Actually, that's not true at all. I am, in point of fact, one of the only geeks I know that doesn't, didn't and never have read comic books on a regular basis. I have nothing against them, don't get me wrong, but I just never got into them. I have since read several notable graphic novels and a line or two of comics that my friends have loaned me, however. I actually feel that reading many of these have not only been fulfilling on a dramatic level, but has also given me a different perspective on the idea of telling a story through images.

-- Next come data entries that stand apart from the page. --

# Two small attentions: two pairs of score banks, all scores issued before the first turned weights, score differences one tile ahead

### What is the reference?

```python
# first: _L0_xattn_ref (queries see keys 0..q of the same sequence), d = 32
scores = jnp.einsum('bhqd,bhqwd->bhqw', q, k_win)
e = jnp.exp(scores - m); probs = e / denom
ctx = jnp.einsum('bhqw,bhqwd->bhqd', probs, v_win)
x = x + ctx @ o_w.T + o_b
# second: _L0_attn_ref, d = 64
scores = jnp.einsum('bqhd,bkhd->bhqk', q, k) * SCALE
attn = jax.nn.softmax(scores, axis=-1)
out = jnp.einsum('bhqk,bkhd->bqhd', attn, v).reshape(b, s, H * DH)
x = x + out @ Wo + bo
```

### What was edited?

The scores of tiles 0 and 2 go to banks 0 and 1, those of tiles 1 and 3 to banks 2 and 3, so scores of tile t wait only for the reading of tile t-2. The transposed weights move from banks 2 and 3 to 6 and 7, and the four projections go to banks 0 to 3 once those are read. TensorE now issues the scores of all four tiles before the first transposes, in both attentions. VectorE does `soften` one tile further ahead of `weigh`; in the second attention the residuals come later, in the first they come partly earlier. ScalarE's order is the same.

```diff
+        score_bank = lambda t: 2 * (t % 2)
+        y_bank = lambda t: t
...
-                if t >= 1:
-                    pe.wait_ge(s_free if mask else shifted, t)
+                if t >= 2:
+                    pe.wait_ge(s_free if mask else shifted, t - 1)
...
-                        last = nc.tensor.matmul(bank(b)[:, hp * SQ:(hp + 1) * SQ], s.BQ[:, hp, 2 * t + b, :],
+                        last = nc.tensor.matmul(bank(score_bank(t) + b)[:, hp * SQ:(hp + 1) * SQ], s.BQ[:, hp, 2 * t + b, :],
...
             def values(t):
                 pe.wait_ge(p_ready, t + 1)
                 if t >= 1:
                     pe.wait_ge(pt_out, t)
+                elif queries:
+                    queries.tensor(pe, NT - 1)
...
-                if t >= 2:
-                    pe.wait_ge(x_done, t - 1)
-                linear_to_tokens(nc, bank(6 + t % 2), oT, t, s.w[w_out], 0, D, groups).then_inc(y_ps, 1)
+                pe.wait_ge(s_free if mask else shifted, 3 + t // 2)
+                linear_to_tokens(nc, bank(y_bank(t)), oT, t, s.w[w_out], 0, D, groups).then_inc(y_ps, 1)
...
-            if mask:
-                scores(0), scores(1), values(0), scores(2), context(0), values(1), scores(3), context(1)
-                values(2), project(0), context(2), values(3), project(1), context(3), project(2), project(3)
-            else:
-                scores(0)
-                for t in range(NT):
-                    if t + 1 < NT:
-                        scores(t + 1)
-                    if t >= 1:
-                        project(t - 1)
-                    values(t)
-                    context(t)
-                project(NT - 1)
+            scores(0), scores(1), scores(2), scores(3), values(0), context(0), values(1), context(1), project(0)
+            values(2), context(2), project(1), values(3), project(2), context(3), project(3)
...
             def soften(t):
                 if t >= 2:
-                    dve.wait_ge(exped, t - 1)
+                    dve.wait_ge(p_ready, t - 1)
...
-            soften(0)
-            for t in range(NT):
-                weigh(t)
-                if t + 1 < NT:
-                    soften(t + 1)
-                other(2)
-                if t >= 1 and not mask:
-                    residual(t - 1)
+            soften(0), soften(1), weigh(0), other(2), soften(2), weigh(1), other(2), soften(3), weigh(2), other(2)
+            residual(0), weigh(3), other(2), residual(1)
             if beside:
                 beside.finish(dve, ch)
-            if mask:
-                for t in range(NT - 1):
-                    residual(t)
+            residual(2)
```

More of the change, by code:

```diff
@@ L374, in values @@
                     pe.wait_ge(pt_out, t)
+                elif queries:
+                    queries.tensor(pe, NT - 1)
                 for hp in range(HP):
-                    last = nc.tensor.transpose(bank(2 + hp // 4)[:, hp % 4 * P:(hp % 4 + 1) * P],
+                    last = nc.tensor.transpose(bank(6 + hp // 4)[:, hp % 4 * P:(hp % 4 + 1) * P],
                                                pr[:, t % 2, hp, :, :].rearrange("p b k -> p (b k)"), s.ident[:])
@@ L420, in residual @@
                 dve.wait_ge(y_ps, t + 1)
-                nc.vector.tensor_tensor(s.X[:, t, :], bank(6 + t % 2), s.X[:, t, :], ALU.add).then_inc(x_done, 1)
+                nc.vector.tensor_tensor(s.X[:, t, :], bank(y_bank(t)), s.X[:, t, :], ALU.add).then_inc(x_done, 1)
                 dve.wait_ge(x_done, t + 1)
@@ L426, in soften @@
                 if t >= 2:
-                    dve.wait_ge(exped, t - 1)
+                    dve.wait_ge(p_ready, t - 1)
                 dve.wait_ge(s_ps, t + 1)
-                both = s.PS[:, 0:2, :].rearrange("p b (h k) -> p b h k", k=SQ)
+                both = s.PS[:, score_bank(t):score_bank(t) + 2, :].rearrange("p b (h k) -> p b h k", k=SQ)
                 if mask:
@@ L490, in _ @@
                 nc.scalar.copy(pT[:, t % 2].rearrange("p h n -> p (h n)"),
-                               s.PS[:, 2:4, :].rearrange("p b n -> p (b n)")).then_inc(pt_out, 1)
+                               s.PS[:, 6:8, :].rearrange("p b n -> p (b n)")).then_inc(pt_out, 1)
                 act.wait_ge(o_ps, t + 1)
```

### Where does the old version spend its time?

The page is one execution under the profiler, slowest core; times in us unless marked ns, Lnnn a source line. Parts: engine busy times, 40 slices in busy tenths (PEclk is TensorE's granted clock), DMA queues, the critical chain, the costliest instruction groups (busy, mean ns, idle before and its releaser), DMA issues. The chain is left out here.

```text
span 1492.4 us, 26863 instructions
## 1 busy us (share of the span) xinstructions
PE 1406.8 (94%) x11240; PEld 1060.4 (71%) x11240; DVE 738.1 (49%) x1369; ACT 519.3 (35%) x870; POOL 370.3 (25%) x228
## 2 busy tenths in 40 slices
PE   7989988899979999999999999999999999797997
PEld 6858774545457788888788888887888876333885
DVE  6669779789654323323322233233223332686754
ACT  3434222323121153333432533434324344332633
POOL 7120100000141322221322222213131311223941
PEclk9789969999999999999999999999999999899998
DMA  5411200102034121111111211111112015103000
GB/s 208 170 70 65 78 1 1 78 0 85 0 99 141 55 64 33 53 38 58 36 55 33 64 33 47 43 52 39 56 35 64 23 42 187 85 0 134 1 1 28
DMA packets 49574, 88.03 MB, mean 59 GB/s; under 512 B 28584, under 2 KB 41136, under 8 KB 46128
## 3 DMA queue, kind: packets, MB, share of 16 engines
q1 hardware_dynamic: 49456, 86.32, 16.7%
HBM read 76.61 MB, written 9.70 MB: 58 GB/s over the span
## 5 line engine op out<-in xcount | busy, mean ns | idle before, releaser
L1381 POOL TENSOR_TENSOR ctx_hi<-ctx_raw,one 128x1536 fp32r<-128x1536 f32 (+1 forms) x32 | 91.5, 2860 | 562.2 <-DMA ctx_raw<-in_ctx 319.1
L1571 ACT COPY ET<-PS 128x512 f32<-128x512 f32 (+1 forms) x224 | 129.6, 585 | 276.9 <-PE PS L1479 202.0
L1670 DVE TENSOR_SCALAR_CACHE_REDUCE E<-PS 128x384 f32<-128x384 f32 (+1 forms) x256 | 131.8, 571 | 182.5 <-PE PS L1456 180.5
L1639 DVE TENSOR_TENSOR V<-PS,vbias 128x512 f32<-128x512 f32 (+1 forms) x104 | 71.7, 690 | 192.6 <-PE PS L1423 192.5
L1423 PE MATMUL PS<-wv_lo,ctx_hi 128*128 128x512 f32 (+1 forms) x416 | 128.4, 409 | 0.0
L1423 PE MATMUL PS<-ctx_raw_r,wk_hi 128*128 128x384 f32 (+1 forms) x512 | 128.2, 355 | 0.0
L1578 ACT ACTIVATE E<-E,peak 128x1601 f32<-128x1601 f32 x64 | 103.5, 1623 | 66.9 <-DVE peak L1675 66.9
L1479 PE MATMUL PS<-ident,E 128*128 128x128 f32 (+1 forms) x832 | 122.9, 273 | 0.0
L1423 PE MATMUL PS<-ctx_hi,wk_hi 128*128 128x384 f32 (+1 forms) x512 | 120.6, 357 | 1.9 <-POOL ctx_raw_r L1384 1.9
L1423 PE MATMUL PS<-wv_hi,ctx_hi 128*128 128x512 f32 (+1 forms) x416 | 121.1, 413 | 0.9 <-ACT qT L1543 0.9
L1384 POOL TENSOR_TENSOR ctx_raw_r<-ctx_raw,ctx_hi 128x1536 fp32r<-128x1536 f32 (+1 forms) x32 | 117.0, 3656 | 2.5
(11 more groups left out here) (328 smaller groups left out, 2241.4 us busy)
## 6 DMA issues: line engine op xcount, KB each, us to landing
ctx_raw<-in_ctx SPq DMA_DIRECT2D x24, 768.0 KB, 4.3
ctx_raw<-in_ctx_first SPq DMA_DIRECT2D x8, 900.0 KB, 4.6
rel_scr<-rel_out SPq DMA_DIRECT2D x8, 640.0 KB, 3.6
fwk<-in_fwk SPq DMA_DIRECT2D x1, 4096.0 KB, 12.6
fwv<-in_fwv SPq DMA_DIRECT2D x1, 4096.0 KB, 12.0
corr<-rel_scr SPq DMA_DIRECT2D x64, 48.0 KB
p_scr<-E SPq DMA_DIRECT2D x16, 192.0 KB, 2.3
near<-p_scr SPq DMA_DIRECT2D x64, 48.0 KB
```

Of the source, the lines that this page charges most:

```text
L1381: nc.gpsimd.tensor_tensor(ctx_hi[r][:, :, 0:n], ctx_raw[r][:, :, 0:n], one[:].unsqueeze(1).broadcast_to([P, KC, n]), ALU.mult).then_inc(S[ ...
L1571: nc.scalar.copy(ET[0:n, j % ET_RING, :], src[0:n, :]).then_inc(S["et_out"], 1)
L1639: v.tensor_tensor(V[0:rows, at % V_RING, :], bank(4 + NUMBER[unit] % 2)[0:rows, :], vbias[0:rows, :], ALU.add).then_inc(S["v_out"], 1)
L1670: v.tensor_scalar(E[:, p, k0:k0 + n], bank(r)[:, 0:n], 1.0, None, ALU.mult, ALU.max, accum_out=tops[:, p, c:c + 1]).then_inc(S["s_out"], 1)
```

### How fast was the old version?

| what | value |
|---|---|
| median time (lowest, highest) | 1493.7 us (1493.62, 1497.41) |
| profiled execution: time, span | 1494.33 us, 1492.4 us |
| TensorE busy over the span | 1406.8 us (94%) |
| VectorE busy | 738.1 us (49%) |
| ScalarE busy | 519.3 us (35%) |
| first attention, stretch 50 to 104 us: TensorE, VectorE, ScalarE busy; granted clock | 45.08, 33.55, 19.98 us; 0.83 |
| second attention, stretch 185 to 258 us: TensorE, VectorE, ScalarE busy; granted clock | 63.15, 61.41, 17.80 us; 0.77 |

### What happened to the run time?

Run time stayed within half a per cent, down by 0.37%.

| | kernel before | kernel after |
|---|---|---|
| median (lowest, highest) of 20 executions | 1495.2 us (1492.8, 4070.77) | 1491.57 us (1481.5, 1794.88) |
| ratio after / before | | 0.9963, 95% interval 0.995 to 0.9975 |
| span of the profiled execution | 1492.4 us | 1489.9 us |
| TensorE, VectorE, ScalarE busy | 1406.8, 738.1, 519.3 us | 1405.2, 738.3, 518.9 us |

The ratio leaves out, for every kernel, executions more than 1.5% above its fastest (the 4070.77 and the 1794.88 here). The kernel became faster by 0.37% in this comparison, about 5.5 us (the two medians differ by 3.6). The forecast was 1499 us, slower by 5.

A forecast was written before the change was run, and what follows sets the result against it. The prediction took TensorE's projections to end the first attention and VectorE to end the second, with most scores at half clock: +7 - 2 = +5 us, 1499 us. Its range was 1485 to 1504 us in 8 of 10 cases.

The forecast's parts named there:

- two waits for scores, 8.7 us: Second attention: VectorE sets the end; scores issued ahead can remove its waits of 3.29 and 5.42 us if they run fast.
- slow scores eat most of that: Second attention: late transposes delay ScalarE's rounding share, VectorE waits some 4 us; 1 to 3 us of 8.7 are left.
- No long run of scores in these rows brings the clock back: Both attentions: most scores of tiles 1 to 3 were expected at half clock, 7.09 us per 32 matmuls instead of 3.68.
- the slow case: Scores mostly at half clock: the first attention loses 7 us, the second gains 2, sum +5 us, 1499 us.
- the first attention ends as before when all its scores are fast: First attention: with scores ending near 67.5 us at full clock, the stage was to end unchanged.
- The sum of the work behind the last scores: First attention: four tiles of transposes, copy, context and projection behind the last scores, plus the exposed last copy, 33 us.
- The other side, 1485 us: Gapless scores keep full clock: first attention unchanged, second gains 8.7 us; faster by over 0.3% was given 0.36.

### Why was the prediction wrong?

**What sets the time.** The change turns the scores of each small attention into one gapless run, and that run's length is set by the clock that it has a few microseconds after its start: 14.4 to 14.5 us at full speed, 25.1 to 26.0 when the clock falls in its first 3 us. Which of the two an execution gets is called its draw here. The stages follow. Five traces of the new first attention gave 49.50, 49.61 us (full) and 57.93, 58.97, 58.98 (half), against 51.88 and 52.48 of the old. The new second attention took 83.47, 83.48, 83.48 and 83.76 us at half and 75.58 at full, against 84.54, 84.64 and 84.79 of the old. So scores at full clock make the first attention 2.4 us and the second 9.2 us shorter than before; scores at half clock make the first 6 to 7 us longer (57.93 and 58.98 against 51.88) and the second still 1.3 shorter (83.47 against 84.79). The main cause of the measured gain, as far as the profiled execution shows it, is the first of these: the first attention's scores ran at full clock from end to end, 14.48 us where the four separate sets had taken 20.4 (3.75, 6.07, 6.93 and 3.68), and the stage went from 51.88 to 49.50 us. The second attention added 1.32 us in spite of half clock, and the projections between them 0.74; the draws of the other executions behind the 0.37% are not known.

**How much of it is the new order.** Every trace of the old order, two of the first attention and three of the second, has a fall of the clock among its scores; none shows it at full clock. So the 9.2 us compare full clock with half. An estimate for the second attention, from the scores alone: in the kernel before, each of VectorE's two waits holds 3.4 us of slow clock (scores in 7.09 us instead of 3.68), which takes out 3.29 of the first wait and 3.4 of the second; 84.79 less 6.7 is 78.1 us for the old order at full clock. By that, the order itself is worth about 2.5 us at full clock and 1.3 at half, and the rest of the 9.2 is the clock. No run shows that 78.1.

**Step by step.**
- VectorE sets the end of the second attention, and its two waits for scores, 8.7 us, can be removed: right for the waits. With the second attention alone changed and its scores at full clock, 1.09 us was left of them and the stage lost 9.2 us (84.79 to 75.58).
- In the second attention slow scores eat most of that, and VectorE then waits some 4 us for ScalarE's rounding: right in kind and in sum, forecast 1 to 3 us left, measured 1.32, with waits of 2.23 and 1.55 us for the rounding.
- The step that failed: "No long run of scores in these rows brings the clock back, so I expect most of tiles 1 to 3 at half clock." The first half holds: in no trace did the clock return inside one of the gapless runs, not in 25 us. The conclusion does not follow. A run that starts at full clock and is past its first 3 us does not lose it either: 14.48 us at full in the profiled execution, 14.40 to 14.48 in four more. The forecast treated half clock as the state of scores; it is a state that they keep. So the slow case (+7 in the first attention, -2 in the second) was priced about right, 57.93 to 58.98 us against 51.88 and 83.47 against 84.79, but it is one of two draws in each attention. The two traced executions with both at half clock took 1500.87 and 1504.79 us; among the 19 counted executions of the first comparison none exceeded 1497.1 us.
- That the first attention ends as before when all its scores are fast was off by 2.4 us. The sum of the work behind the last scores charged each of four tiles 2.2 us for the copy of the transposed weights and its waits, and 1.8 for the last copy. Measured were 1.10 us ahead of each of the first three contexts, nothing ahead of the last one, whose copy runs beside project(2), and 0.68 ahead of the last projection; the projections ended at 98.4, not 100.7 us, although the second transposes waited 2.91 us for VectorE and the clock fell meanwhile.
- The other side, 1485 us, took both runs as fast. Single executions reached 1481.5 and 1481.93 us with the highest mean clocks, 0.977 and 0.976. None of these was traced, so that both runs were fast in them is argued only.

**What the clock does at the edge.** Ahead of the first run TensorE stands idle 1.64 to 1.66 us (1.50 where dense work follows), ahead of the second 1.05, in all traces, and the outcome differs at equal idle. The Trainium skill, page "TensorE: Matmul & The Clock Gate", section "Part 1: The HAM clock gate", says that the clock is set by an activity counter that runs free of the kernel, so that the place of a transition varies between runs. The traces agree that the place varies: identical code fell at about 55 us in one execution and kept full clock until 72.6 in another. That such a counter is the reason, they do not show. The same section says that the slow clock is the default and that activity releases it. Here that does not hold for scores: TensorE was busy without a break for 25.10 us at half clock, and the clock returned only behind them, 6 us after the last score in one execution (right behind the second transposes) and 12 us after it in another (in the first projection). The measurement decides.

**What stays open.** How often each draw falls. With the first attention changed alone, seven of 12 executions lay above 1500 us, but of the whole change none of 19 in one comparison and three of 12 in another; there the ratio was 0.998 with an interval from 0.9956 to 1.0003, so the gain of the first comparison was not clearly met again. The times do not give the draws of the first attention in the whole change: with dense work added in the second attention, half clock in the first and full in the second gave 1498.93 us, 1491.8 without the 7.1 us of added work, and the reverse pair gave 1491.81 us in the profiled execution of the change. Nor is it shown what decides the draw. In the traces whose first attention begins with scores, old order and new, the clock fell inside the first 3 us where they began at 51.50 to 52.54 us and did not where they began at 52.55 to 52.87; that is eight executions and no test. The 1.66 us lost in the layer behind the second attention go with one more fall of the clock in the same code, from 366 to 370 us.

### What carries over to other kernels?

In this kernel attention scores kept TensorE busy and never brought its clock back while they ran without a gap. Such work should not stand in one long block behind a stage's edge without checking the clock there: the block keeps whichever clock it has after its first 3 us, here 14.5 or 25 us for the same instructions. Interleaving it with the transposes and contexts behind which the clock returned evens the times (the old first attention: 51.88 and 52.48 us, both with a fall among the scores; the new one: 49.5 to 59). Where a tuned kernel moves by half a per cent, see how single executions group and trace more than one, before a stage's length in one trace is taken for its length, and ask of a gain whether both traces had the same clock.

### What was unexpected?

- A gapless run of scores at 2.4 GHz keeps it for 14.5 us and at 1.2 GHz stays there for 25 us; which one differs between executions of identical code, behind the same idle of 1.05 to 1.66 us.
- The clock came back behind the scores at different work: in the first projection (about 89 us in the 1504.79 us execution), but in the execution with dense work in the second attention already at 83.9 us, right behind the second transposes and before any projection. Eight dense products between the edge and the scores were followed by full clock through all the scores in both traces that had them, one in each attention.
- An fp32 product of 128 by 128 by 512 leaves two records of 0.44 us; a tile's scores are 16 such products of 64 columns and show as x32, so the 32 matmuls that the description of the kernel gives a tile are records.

Batman is a character that I believe works easily on the pages of a comic book, but that becomes a dicier prospect when transferring him to film. In fact, I think that the idea of a Batman film has even greater difficulty in terms of selling the reality of it than more fantastical figures such as Superman (who is an alien and has special powers), Spider-Man (who, through an accident gets special powers), the X-Men (who are evolving to have special powers) or even the Fantastic Four (who should have used their special powers to escape the film that the found themselves in). Somehow, a Batman movie has to make it seem real to the audience that a millionaire would dress up like a bat and beat up bad guys. As Bruce Wayne so aptly points out in the one of the films, "Anybody who would dress up like a bat really has issues." Furthermore, the camp television show and 1966 film left an indelible impression in the minds of millions. The fact of the matter is that the idea of exploring the how and the why of Batman on live-action film was invariably sidestepped in favor of playing up the action aspects of the idea.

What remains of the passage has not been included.